II. FINDINGS OF FACT

In 2009, Mesadieu began his tax preparation business as a District Sales Manager (“DSM”) for LBS Tax Services. (Doc. No. 51 at p. 30, ¶8). In 2011, after two years in the managerial position, Mesadieu became an owner of an LBS franchise. (Id.) By 2013, Mesadieu owned forty-six LBS franchises. (Id.) Originally, Mesadieu created one company, Tax Advance Inc., to own his LBS franchises; however, as he began to franchise additional stores, he created additional companies or LLCs for each state in which he owned stores: Texas, Florida, and Georgia. (Id. ¶ 10). Each of Mesadieu’s individual tax preparation stores is managed by a DSM. (Id. at p. 30, ¶ 11). In order to become a DSM, that individual must pay a fee to LBS. (Marlene Guzman Deposition (Ex. 437) at p. 22). The fee is based on different levels of “percentages”—25%, 50%, and 75%. (Mat p. 23). The percentage that an individual pays to become a DSM represents the percentage of payment the DSM will receive at the end of the year based on the store’s annual gross income. (Id.) A DSM receives no hourly pay, it is based entirely on commission. (Id.)

Each of Mesadieu’s stores operates with an Electronic Filer Identification Number (“EFIN”) that is required by the Internal Revenue Service (“IRS”) and serves to identify in which location a tax return was prepared. (Doc No. 51 at p. 30, ¶¶ 16-17). The EFINs are not in Mesadieu’s name individually but rather are in the name of each of his companies that own the particular store. (Trial Transcript, Arrington, at 11:2-14). Additionally, each individual tax return preparer that works for one of Me-sadieu’s stores is required to have a Preparer Tax Identification Number (“PTIN”) to identify themselves with the IRS as a paid tax return preparer. (Trial Transcript, Arrington, at 13:19-14:8).

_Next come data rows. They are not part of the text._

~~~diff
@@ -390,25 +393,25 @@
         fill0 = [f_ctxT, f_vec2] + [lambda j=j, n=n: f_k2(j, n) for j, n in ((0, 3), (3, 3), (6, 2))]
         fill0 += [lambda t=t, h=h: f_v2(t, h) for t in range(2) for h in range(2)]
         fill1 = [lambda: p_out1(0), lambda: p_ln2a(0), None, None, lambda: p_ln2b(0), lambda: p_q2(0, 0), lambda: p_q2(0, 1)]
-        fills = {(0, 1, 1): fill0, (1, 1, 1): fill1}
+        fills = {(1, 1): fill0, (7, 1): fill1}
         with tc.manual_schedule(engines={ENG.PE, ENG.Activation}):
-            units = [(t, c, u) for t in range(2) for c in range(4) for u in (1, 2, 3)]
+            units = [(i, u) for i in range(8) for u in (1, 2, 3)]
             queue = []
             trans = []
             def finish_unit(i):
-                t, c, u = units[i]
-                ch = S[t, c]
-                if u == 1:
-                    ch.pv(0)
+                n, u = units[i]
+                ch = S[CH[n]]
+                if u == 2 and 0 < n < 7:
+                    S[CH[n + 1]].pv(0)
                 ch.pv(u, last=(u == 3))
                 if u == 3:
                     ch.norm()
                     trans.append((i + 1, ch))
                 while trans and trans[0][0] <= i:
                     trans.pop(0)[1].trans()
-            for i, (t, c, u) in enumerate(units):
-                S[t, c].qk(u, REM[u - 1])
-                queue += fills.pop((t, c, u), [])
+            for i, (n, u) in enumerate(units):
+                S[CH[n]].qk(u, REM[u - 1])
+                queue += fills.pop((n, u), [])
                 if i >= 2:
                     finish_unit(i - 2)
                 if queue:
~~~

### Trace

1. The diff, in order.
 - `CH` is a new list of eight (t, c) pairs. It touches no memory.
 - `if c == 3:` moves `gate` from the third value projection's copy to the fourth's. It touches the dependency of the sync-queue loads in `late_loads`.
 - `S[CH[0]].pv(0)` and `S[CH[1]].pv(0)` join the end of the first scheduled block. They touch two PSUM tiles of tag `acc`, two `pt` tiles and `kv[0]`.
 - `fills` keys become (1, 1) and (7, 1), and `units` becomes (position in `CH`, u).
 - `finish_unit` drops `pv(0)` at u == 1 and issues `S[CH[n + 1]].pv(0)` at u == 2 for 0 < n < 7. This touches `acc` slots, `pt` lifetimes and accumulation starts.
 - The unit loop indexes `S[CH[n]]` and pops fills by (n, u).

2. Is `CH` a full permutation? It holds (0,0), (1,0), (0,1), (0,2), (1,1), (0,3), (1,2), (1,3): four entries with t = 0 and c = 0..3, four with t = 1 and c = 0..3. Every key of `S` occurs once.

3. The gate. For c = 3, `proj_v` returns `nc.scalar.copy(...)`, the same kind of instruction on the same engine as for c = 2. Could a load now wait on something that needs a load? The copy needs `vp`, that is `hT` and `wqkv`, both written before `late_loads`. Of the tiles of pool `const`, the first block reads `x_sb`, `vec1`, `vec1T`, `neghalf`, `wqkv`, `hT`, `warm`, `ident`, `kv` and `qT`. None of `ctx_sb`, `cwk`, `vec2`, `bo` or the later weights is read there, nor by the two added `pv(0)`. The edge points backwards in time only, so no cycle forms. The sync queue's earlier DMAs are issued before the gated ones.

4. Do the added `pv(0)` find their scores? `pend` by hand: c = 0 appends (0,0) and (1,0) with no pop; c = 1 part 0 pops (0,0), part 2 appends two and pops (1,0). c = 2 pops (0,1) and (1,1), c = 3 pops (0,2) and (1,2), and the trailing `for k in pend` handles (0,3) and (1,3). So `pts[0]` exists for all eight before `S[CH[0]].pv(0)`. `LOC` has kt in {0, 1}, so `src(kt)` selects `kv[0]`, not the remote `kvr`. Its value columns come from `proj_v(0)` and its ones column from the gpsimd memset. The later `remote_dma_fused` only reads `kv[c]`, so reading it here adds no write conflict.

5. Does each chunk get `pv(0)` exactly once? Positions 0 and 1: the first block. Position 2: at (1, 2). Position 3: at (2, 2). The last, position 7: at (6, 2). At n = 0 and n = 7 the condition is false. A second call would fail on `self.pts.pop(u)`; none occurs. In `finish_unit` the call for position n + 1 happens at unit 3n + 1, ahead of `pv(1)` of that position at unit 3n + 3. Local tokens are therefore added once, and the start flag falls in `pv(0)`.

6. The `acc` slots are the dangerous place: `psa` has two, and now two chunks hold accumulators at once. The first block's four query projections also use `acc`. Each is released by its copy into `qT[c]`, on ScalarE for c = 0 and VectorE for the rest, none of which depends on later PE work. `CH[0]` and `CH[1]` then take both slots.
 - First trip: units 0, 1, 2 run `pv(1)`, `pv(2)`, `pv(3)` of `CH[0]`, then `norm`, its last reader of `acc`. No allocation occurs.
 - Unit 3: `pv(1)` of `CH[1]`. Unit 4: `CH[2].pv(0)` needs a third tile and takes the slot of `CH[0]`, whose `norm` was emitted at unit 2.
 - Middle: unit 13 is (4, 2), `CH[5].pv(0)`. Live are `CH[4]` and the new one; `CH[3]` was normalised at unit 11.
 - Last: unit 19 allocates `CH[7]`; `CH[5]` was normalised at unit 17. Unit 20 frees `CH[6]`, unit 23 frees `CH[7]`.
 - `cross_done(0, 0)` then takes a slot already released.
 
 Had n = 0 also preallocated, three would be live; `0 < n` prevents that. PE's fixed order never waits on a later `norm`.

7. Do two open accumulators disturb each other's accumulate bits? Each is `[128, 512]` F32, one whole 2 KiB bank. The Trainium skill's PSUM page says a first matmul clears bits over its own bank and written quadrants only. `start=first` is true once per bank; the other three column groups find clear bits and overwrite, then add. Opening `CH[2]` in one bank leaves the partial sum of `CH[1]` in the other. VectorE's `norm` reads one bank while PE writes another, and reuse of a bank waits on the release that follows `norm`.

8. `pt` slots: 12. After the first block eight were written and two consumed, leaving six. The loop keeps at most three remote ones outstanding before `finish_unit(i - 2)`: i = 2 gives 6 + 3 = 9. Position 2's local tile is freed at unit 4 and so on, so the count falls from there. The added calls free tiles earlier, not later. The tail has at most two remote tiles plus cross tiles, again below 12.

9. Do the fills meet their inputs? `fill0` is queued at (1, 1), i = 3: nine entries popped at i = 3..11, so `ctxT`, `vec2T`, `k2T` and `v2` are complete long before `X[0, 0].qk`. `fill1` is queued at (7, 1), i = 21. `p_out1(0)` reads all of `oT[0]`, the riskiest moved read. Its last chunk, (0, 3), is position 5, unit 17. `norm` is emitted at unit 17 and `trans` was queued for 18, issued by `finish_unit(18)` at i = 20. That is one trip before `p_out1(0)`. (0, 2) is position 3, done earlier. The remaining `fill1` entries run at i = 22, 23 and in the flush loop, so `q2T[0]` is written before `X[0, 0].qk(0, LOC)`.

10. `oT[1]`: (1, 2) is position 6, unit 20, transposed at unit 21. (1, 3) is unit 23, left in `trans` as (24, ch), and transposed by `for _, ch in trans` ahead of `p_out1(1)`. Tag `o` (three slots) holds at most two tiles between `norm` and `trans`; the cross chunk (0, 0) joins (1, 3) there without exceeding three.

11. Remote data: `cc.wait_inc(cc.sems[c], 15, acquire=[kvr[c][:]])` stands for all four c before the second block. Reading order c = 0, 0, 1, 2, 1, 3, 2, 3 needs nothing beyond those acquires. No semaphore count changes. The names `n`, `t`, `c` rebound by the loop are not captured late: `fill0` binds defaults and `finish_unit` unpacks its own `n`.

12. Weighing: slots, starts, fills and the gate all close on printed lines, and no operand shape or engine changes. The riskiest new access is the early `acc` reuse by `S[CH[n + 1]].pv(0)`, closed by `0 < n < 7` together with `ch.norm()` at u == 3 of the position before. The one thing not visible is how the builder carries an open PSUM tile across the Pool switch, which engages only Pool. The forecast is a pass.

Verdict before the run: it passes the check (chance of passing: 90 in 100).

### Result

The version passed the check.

The Government’s lawsuit is based on allegations that Mesadieu and his companies ran a fraudulent tax preparation business serving primarily low-income taxpayers. (Doc. No. 1). The Government contends that Mesadieu and his companies manipulated the Earned Income Tax Credit (“EITC”) in order to receive the highest tax refund for its customers. (Doc. No. 44 at p. 4). An EITC is a refundable tax credit available to certain low-income individuals and is based on the taxpayer’s income, filing status, and claimed number of dependents. (Doc. No. 50 at p. 31, ¶ 21). At trial, the Government submitted evidence showing that Mesadieu’s companies were able to increase the EITC, and ultimately its customers’ tax refunds, by using a number of tactics. Mesadieu’s companies benefit from inflated tax refunds because the companies are paid by subtracting their fees from the customers’ tax refunds before the customer receives it. (Trial Transcript, Allen, at 2:12-3:15). Tax refunds are issued to taxpayers via a third-party processor’s bank account. (Doc. No. 51 at p. 32 ¶26). The third-party processor in this case, EPS Financial, is responsible for deducting and transmitting the tax return preparation fees. (Id. at p. 32 ¶ 27). The Government provided EPS Financial’s “Fee Detail Report” comprised of all fees received by Mesadieu’s companies. (Ex. 432).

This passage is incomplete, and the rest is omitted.